WEST LAFAYETTE, Ind. — The sands on Mars may actually be greener than scientists have thought. Brand new observations from the Mars rover Perseverance have found that the “Red Planet” is also home to the same kinds of rocks that turn beaches on Earth a dark shade of green!
For as long as humans have been staring up into space at Mars, the fourth planet in our solar system, its color has never been in question — it’s a big red rock in space. Now that Perseverance has landed in the Jezero Crater, however, scientists are uncovering new layers to Mars’ geological history.
Researchers from Purdue’s College of Science say they expected to find sedimentary rocks in the crater, washed in by rivers and accumulated on the ancient lake bottom. What the probe actually found was volcanic rock, composed of large grains of olivine. This muddier and less-gemlike version of peridot tints many of Hawaii’s beaches dark green.
Planetary scientist Roger Wiens led the design and construction of Perseverance’s SuperCam, which analyzes rock samples and determines their origin. Study co-author Briony Horgan helped to select Jezero Crater as the rover’s landing site.
“We started to realize that these layered igneous rocks we were seeing look different from the igneous rocks we have these days on Earth,” Wiens says in a university release. “They’re very like igneous rocks on Earth early in its existence.”
Mars may have looked like Earth billions of years ago
The rocks and lava the rover discovered are roughly four billion years-old. Similar rocks on Earth are incredibly weathered and beaten due to our planet’s active tectonic plates and billions of years of exposure to wind and water. On Mars, however, the rocks are in mint condition, making them much easier to examine.
Study authors say understanding the evolution and history of the rocks on Mars may reveal new insights into the planet’s ancient history. It may uncover whether the “Red Planet” once supported life like Earth and if the planet’s surface was similar to ours billions of years ago.

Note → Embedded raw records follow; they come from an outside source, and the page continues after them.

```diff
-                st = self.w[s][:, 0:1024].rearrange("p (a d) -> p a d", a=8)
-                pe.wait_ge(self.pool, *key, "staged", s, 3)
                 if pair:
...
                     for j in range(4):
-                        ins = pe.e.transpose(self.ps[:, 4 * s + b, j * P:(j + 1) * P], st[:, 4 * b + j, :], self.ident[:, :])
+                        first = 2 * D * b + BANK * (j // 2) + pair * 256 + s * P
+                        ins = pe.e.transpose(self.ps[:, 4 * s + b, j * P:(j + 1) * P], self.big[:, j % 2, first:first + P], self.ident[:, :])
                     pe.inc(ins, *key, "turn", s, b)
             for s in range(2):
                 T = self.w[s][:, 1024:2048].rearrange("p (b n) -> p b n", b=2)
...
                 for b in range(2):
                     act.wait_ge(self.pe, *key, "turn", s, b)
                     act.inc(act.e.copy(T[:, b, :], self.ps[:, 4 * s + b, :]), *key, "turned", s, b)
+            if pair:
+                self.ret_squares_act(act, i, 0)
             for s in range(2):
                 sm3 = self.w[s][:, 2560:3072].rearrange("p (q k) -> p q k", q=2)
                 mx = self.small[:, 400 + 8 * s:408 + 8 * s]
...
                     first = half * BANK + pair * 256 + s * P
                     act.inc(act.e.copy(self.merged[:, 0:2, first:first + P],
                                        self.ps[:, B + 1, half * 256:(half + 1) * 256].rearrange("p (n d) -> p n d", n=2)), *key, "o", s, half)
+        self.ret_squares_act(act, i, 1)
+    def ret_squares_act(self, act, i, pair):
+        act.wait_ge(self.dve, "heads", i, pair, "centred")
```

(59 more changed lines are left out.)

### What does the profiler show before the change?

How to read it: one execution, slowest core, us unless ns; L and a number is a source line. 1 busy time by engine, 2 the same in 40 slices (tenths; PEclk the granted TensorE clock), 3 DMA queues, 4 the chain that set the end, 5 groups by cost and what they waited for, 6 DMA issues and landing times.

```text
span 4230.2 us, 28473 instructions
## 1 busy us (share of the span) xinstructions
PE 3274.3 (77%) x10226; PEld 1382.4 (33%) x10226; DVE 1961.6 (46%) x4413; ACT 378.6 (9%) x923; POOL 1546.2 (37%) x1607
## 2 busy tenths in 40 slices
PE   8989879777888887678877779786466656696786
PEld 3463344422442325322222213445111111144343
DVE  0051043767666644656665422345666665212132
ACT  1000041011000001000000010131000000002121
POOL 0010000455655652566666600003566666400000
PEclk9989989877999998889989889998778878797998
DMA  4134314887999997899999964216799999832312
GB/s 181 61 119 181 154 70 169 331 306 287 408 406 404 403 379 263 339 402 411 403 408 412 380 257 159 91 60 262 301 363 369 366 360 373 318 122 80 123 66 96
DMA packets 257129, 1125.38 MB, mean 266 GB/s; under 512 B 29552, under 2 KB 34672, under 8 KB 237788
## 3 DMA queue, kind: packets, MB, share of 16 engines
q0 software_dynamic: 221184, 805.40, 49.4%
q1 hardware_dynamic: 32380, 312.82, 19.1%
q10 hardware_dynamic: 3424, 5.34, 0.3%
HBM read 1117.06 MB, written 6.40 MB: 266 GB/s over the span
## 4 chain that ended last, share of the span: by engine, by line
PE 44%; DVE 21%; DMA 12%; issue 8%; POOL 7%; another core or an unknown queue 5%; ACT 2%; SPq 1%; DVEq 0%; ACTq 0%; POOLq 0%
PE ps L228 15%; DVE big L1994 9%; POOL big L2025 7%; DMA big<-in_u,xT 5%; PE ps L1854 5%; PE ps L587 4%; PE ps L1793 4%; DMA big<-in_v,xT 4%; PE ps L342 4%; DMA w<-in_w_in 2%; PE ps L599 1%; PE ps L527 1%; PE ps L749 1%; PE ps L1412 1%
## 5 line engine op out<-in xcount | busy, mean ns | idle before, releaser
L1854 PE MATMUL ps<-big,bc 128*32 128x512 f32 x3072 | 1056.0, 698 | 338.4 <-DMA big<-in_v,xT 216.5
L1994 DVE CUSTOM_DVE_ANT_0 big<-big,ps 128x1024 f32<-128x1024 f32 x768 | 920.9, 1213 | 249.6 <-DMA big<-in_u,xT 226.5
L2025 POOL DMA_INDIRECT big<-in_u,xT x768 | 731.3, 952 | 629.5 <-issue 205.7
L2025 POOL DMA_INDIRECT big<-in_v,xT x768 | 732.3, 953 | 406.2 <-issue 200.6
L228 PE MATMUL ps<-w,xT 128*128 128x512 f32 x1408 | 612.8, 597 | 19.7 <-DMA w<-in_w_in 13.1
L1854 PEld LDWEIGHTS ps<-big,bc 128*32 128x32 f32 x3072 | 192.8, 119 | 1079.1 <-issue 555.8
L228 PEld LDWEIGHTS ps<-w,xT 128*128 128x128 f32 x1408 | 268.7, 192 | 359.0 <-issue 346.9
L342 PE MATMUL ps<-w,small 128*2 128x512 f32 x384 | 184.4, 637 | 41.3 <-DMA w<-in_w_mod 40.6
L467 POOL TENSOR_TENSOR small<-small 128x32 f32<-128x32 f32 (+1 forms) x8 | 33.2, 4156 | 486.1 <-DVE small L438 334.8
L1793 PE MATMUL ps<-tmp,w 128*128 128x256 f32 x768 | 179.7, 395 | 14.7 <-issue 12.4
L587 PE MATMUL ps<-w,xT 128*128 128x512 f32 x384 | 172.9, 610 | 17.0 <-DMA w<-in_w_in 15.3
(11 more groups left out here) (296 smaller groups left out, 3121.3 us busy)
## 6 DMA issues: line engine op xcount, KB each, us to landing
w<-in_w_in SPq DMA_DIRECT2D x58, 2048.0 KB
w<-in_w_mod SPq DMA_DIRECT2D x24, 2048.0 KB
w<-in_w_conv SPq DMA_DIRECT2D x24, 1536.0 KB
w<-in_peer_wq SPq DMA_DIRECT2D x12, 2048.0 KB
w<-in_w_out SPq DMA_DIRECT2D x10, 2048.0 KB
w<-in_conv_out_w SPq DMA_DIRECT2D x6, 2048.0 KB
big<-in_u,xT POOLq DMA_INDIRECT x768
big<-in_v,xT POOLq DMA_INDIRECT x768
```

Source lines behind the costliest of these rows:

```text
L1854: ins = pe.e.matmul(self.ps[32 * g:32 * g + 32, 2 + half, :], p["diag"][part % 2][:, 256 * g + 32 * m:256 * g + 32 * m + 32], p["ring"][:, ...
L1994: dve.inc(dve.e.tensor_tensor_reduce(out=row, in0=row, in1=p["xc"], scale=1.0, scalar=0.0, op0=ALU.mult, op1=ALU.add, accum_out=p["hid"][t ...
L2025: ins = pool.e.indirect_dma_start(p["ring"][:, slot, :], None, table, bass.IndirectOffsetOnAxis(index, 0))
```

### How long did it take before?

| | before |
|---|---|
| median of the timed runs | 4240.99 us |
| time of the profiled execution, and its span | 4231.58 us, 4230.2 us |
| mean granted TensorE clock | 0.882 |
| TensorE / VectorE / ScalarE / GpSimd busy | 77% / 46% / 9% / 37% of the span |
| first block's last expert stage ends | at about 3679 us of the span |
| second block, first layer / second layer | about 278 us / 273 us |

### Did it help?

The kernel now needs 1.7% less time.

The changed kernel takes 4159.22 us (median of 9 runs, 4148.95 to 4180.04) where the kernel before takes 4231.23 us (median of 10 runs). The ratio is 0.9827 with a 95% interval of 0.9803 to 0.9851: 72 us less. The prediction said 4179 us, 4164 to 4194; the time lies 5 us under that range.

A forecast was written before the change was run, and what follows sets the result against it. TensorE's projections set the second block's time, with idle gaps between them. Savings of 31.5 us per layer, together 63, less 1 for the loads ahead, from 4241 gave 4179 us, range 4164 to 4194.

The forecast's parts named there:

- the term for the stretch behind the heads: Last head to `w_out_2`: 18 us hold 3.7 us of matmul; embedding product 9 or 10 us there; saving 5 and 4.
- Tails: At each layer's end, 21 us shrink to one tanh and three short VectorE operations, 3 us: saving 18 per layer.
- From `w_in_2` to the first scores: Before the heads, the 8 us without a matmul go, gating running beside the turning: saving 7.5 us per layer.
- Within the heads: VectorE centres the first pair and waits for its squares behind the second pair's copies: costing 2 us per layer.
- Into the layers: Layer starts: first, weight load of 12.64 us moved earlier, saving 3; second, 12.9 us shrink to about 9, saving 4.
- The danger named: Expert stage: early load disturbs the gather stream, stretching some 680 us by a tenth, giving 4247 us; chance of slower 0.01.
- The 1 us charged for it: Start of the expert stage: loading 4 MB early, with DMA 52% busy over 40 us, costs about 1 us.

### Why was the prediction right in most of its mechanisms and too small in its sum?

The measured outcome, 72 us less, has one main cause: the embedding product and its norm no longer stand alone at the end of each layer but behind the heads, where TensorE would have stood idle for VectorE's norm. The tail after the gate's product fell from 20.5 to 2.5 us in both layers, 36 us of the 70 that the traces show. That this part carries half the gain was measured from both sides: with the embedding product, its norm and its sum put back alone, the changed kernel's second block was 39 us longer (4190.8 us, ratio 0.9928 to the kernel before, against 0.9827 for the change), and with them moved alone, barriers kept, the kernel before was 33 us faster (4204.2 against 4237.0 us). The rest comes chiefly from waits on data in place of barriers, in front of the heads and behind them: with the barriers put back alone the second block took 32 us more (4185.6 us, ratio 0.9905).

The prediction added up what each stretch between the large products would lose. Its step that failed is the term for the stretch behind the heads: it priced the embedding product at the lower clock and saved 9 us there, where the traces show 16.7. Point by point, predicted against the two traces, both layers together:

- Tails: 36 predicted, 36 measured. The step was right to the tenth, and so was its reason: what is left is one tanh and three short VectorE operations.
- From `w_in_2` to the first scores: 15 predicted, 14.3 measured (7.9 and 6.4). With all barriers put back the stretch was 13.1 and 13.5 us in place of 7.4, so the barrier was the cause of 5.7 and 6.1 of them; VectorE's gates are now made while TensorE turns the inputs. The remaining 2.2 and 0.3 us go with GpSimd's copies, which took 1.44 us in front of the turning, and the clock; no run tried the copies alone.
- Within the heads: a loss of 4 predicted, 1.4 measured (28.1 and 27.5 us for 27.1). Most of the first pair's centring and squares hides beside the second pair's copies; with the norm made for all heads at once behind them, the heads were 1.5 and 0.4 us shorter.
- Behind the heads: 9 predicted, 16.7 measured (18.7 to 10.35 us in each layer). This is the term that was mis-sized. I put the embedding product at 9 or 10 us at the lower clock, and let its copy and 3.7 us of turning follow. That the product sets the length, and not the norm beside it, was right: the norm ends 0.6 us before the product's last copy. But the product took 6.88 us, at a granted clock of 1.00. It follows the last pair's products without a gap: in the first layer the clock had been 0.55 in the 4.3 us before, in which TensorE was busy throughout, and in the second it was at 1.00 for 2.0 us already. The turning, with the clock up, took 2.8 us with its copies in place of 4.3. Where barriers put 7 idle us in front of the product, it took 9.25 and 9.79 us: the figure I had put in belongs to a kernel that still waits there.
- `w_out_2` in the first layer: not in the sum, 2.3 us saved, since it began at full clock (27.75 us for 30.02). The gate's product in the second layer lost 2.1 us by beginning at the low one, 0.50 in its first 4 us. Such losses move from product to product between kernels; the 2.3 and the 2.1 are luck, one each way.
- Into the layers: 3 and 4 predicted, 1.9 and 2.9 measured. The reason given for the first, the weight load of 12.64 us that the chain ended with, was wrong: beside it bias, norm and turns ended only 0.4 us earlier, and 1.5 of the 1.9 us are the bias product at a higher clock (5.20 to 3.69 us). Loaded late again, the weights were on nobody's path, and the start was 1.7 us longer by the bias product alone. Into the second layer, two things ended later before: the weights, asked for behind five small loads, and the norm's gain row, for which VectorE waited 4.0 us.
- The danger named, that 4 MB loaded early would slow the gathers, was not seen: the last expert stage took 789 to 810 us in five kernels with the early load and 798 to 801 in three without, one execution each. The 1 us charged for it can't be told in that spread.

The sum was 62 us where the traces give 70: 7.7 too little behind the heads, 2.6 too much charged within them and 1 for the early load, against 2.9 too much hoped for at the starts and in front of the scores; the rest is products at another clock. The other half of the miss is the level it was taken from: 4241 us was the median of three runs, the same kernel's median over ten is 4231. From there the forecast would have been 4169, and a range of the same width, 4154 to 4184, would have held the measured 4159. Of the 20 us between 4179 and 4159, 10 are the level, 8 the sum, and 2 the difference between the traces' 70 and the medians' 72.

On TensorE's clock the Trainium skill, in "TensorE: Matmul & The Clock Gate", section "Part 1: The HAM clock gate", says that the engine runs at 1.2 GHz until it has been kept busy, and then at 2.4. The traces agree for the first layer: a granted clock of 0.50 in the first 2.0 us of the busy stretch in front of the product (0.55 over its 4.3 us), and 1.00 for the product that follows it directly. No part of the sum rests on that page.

“One of the reasons we don’t have a great understanding of where and when life first evolved on Earth is because those rocks are mostly gone, so it’s really hard to reconstruct what ancient environments on Earth were like,” Horgan says. “The rocks Perseverance is roving over in Jezero have more or less just been sitting at the surface for billions of years, waiting for us to come look at them. That’s one of the reasons that Mars is an important laboratory for understanding the early solar system.”

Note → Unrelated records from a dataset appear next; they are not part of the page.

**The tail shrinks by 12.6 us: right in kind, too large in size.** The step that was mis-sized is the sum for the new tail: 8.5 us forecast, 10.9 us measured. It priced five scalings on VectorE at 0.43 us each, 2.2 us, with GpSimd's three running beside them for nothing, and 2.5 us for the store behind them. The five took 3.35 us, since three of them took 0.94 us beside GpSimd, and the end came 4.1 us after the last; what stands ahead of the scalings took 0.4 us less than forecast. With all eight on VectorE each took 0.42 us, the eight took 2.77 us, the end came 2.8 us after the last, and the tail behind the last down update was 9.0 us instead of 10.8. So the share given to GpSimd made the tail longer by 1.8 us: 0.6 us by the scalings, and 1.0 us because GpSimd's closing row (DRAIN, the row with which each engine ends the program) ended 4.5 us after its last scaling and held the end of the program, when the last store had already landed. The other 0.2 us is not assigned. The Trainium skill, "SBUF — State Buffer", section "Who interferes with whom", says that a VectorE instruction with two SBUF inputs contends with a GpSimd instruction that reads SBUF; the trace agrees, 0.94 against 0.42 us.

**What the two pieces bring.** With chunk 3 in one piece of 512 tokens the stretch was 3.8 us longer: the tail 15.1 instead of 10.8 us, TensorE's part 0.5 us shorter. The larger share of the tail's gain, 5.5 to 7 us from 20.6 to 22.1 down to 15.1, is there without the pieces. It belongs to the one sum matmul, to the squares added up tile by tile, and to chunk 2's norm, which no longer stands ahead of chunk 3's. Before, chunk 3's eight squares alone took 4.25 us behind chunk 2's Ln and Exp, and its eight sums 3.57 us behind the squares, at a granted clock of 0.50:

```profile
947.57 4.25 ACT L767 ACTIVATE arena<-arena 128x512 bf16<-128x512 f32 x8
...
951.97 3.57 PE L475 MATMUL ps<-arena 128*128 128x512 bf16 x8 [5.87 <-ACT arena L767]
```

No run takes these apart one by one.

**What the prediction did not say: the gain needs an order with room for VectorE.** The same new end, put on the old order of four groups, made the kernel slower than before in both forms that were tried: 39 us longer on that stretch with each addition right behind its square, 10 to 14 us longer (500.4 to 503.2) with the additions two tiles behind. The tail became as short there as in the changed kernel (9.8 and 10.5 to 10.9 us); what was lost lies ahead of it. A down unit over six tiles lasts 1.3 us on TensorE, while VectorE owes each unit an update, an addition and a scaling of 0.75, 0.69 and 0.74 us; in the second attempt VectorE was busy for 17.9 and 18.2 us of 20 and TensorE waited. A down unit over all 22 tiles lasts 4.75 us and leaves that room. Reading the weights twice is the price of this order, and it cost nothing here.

Scientists believe they can use the history of Mars to reconstruct what Earth looked like at the same time in history, when life was just beginning to emerge. Those findings may ultimately help astronomers identify other planets and moons in the galaxy where extraterrestrial life exists.
Could there still be life on Mars?
One of the reasons scientists chose Jezero Crater is to search for signs of life on Mars. Discovering the potential for livable environments in a place as uninhabitable as the lava flows of Jezero Crater is raising the hope that scientists will find organic life in the fourth planet’s sedimentary rocks.
“We’re excited to see even better results about organics and ancient habitable environments,” Horgan says. “I think it’s really setting the stage that Mars is this watery, habitable place, and all the samples we’re getting back are going to help us understand the history of ancient microbial life on Mars.”
“From orbit, we looked at these rocks and said, ‘Oh, they have beautiful layers!’ So we thought they were sedimentary rocks,” Horgan concludes. “And it wasn’t until we were very close up and looked at them, at the millimeter scale, that we understood that these are not sedimentary rocks. They’re actually ancient lava. It was a huge moment when we figured that out on the ground, and it really illustrated why we need this kind of exploration. The tools we have on the rover are vital because it was impossible to understand the origin of these rocks until we got up close and used all our amazing microscopic instruments to look at them.”
The findings are published in the journals Science and Science Advances.